--- START ---
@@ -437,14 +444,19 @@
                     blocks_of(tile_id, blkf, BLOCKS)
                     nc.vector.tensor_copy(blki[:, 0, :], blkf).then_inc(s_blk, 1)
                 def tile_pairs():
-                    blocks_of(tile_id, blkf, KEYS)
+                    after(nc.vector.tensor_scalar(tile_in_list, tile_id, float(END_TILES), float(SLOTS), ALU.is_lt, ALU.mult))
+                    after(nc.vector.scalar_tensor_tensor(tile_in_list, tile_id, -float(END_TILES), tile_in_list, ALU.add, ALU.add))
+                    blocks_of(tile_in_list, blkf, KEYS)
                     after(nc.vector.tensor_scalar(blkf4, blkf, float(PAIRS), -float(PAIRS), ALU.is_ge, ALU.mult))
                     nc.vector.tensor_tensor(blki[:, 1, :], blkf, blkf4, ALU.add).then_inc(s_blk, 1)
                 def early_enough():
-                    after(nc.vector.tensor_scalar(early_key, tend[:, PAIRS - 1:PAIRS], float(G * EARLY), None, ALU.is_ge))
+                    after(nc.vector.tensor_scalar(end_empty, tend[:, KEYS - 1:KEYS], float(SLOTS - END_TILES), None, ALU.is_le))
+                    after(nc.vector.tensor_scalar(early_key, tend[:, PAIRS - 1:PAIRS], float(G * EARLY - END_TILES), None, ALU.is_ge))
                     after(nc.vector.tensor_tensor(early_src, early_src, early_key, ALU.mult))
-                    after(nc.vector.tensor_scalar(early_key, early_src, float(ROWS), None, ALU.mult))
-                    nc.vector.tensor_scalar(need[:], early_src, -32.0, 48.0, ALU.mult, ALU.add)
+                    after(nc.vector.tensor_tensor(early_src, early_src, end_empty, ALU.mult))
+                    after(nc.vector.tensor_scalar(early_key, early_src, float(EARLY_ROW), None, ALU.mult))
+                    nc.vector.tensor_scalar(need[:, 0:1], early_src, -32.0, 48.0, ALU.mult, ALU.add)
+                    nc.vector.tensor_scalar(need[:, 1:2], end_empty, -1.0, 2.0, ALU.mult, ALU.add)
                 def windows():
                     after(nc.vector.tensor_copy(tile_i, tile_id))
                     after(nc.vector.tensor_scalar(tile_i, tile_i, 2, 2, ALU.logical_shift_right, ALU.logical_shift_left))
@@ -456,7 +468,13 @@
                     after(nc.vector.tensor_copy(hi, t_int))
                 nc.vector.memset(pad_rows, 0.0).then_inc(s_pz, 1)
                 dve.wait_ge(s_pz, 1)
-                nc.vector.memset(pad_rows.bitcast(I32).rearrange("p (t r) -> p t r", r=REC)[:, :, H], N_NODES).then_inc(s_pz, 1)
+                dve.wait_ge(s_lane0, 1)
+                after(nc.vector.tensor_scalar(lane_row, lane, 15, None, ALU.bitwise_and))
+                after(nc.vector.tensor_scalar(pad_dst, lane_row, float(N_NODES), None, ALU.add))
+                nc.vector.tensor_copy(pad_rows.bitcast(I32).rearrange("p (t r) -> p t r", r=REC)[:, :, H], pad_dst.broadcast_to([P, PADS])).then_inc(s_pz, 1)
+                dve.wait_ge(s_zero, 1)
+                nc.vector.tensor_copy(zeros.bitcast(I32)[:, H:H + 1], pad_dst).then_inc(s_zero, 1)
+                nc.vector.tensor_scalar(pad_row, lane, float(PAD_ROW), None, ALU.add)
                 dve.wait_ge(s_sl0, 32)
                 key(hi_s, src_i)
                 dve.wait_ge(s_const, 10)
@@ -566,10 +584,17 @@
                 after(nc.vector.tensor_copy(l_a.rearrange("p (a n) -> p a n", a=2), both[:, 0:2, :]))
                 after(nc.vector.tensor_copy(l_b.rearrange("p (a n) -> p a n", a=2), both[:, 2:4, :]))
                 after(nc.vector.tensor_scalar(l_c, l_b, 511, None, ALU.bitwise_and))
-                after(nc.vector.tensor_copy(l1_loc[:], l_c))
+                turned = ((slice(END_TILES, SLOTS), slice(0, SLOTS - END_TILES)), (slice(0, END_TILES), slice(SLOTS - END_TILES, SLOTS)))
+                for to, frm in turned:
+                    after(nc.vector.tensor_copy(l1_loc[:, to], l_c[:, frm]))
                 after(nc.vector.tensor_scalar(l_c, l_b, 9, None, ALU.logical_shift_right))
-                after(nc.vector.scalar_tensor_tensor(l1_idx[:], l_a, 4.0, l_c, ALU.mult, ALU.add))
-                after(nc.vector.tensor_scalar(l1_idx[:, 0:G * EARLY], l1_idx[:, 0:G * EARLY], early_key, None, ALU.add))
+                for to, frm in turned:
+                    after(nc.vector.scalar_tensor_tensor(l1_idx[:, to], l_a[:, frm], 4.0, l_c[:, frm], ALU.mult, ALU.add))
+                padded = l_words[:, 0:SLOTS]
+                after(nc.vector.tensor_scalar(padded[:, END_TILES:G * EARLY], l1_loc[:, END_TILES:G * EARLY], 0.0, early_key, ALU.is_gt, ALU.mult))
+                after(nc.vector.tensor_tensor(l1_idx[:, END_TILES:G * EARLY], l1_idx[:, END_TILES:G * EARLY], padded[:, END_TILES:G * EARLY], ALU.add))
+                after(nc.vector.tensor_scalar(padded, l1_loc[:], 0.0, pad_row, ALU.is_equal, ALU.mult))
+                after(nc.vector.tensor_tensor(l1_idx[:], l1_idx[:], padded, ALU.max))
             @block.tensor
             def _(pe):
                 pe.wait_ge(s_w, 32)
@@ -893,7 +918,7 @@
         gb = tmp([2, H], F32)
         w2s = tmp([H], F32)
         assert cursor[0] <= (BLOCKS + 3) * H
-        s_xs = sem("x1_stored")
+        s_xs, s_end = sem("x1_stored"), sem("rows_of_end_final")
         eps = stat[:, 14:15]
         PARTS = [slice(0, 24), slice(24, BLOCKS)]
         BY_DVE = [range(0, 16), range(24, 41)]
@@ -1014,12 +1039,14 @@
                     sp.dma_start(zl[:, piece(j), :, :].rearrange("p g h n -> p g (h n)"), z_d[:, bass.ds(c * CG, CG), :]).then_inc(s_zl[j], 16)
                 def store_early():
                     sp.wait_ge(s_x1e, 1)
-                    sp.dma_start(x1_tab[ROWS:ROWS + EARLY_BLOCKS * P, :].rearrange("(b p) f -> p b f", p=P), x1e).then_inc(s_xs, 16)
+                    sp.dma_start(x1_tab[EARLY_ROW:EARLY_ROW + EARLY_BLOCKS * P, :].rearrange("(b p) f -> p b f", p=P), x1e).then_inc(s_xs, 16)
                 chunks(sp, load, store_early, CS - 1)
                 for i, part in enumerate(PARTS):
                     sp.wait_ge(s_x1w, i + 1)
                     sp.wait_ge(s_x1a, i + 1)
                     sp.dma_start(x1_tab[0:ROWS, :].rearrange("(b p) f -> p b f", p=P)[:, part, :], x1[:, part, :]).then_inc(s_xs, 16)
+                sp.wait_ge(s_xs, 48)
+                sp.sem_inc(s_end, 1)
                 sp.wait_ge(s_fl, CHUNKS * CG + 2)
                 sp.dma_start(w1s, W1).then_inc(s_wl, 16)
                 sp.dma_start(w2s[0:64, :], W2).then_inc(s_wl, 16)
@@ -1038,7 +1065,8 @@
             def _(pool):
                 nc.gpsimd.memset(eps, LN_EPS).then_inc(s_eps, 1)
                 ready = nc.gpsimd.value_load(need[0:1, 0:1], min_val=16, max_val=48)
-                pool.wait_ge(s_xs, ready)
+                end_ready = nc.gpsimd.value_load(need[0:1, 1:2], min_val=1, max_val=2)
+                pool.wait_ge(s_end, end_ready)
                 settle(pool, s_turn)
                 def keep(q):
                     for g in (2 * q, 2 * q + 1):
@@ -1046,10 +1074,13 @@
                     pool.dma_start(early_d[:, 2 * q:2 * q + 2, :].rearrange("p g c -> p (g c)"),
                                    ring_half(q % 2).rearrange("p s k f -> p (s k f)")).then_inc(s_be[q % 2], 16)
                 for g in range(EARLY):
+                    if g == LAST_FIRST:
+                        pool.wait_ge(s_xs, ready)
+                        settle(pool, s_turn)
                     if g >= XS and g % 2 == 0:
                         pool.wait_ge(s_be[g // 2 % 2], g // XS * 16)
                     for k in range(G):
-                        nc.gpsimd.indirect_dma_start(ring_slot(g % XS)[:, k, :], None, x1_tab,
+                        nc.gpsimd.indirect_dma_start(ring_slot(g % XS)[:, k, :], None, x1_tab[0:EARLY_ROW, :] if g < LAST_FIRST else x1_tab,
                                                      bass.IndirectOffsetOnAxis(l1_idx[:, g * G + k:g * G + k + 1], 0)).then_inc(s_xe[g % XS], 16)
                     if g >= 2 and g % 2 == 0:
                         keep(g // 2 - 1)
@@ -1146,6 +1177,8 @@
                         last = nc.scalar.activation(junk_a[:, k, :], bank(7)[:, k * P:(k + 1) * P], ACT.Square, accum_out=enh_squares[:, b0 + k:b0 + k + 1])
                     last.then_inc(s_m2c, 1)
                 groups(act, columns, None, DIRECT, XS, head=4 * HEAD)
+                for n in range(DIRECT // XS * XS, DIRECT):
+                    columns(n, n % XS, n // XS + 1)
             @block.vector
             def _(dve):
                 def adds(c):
--- END ---
▶ AIM OF THE EXERCISE
Print exactly the lines above, between the one holding "s k f -> p (s" and the one holding "n in range(DIRECT", inclusive, and nothing besides.

▶ EXERCISE OUTPUT
                                    ring_half(q % 2).rearrange("p s k f -> p (s k f)")).then_inc(s_be[q % 2], 16)
                 for g in range(EARLY):
+                    if g == LAST_FIRST:
+                        pool.wait_ge(s_xs, ready)
+                        settle(pool, s_turn)
                     if g >= XS and g % 2 == 0:
                         pool.wait_ge(s_be[g // 2 % 2], g // XS * 16)
                     for k in range(G):
-                        nc.gpsimd.indirect_dma_start(ring_slot(g % XS)[:, k, :], None, x1_tab,
+                        nc.gpsimd.indirect_dma_start(ring_slot(g % XS)[:, k, :], None, x1_tab[0:EARLY_ROW, :] if g < LAST_FIRST else x1_tab,
                                                      bass.IndirectOffsetOnAxis(l1_idx[:, g * G + k:g * G + k + 1], 0)).then_inc(s_xe[g % XS], 16)
                     if g >= 2 and g % 2 == 0:
                         keep(g // 2 - 1)
@@ -1146,6 +1177,8 @@
                         last = nc.scalar.activation(junk_a[:, k, :], bank(7)[:, k * P:(k + 1) * P], ACT.Square, accum_out=enh_squares[:, b0 + k:b0 + k + 1])
                     last.then_inc(s_m2c, 1)
                 groups(act, columns, None, DIRECT, XS, head=4 * HEAD)
+                for n in range(DIRECT // XS * XS, DIRECT):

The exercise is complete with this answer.